Works with every major framework today
| Framework | Language | Status |
|---|---|---|
| LangChain / LangGraph | Python | ✅ v0.1 |
| CrewAI | Python | ✅ v0.1 |
| AutoGen / AG2 | Python | ✅ v0.1 |
| OpenAI Agents SDK | Python | ✅ v0.1 |
| Mastra | TypeScript | 🔜 Planned |
| Vercel AI SDK | TypeScript | 🔜 Planned |
CI/CD integration
Add to your GitHub Actions workflow:
- name: Evaluate agent quality
run: evalforge run --trace agent_run.json --metrics faithfulness
env:
ANTHROPIC_API_KEY: ${{ secrets.ANTHROPIC_API_KEY }}
Every PR now has an automatic quality gate on your agent. Merge only
when your agent passes.
What's coming
-
v0.2 —
tool_accuracy,goal_completion,hallucinationmetrics - v0.3 — Native CI integrations (GitHub Actions marketplace)
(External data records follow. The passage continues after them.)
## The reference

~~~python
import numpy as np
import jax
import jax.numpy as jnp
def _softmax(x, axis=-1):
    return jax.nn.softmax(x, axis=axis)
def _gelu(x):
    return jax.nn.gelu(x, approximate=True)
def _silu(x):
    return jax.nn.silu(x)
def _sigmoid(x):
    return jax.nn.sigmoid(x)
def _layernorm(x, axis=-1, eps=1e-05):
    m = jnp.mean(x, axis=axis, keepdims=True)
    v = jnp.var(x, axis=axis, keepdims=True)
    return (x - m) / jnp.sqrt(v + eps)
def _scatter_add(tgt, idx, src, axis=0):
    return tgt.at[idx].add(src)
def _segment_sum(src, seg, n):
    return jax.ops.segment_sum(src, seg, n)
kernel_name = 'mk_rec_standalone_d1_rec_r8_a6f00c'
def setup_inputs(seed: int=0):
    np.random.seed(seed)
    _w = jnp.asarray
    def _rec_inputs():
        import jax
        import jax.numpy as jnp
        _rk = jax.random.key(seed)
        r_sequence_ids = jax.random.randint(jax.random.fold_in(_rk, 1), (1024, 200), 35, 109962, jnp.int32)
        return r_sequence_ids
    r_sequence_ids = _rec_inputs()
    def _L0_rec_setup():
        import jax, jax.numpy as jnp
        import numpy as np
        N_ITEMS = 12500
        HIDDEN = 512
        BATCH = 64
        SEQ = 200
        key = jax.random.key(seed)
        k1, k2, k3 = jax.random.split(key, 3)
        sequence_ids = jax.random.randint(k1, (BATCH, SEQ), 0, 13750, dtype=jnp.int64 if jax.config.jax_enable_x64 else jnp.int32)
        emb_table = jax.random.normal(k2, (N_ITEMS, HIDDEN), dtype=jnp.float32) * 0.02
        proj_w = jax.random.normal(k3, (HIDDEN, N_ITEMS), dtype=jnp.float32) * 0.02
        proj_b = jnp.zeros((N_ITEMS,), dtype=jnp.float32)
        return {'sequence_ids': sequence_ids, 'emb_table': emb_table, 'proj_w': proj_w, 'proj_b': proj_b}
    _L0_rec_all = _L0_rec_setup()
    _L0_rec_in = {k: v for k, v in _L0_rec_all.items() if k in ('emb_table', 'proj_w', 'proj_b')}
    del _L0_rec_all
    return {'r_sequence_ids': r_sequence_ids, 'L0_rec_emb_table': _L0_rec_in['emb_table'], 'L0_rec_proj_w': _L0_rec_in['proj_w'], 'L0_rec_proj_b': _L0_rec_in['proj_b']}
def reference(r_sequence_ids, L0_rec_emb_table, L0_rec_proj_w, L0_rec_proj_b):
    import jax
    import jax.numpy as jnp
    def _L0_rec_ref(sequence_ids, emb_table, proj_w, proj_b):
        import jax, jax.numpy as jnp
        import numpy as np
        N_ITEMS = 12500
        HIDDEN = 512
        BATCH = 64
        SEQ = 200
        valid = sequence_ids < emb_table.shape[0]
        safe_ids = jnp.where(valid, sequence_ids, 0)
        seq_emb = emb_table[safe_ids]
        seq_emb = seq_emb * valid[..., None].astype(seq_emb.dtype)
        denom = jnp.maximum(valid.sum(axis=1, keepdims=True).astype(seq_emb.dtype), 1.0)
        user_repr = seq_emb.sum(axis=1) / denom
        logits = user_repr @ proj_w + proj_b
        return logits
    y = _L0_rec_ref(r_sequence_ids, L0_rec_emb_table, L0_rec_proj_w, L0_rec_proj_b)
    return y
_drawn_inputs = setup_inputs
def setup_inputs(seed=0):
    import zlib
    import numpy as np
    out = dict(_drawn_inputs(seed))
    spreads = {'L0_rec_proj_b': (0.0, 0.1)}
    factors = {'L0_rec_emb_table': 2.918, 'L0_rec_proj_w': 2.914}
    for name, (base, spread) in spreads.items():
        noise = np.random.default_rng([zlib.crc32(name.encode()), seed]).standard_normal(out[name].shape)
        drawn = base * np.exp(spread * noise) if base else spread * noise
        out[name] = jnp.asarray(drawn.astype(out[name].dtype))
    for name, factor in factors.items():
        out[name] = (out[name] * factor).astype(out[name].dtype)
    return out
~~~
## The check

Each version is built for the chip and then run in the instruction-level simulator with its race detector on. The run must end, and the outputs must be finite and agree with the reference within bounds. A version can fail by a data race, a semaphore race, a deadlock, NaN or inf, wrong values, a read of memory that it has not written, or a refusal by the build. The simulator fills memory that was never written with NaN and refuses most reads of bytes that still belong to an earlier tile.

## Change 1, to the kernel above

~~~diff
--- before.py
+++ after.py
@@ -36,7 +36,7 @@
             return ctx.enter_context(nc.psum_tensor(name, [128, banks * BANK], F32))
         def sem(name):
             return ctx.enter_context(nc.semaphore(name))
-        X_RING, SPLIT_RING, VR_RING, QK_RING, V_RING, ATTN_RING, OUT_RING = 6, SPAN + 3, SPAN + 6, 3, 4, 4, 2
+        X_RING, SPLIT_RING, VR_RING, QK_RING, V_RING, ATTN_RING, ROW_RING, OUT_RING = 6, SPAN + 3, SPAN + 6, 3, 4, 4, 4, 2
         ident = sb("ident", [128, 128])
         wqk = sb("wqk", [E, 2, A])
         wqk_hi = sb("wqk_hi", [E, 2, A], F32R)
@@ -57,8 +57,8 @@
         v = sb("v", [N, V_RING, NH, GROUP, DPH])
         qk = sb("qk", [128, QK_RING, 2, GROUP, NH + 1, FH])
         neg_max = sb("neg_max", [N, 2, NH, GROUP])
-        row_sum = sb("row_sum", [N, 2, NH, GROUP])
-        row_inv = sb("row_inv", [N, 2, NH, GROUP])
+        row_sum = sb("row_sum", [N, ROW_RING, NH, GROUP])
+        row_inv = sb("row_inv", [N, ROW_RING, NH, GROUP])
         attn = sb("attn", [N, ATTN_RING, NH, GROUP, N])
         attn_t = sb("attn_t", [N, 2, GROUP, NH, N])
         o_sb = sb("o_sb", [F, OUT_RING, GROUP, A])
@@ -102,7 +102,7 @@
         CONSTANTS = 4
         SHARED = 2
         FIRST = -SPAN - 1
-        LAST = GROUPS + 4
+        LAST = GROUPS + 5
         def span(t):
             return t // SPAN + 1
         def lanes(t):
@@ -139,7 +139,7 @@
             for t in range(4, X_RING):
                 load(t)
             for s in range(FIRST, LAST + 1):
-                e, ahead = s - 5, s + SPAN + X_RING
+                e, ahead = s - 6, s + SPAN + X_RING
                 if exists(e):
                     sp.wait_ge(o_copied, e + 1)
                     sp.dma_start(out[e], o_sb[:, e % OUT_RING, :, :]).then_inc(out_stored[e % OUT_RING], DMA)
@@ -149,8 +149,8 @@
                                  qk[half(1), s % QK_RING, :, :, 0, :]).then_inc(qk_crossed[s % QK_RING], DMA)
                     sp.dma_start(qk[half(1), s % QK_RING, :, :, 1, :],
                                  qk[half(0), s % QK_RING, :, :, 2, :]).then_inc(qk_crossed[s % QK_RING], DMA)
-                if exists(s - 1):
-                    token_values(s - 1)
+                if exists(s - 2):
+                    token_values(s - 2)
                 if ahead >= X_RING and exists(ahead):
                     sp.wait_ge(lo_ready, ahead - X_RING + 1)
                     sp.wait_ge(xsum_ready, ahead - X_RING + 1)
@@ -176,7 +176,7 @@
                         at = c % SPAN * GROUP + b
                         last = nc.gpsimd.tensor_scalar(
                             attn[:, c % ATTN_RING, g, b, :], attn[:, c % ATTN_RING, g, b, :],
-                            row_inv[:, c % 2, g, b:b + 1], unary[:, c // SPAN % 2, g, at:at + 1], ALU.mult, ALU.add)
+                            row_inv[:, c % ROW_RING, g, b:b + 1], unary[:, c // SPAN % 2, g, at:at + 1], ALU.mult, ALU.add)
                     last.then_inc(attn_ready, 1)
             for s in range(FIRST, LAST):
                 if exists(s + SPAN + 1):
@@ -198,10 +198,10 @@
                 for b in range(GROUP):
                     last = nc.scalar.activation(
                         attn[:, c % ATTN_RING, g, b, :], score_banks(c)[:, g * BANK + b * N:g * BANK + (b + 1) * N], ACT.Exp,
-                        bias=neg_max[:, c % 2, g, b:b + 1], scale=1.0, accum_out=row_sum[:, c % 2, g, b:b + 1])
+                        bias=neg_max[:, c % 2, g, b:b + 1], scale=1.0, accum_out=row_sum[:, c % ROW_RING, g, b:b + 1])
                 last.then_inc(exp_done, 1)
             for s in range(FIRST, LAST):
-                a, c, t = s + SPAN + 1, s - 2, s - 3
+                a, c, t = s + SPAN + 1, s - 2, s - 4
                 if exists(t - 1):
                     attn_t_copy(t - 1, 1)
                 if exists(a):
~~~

- v0.4 — JavaScript SDK + Mastra support
- v0.5 — Auto trace capture from LangChain/CrewAI callbacks
- v1.0 — Web dashboard + team collaboration
Try it now
git clone https://github.com/heManKuMAR6/evalforge
cd evalforge
cargo build --release
# Score a sample trace
cargo run -- run --trace tests/fixtures/sample_trace.json \
--metrics faithfulness --mock
Or with Python:
pip install evalforge
evalforge run --trace my_trace.json --metrics faithfulness
The repo is at https://github.com/heManKuMAR6/evalforge — MIT
license, contributions welcome.
Would love feedback on:
- What metrics matter most to you in production?
- What frameworks should we prioritize next?
- What does your current eval setup look like?
If this solves a problem you have, a GitHub star helps others find it.

Top comments (1)
This was a strong read because it goes after a real infrastructure problem instead of just shipping another layer of agent hype.
A lot of teams can get an agent demo working. Far fewer have a clean, repeatable way to ask whether the thing is still behaving properly after a change, across frameworks, inside CI, without rebuilding the whole evaluation story every time the stack shifts. That is the part that makes this interesting.
What I like most here is the instinct to normalize the trace instead of marrying the entire tool to one ecosystem. That is the right level to attack the problem. Once evaluation gets trapped inside framework specific tooling, it stops being a reliability layer and starts becoming platform gravity.
The pass fail CI angle is also important. Evaluation only starts to matter when it can actually block bad behavior from gliding into production. Otherwise it stays as a dashboard people glance at and ignore.
I also respect that this starts narrow. Faithfulness is not the whole problem, but it is a real one, and starting with a metric that has operational value is a lot better than pretending to solve all of agent quality in one sweep.
The harder part, obviously, is ahead. LLM as judge can be useful, but it also becomes part of the trust chain, so the long term credibility of a tool like this will live or die on how transparent, reproducible, and defensible the scoring layer becomes.
Still, this is the kind of project that feels worth paying attention to because it is trying to turn agent evaluation from vague aspiration into something teams can actually wire into engineering reality.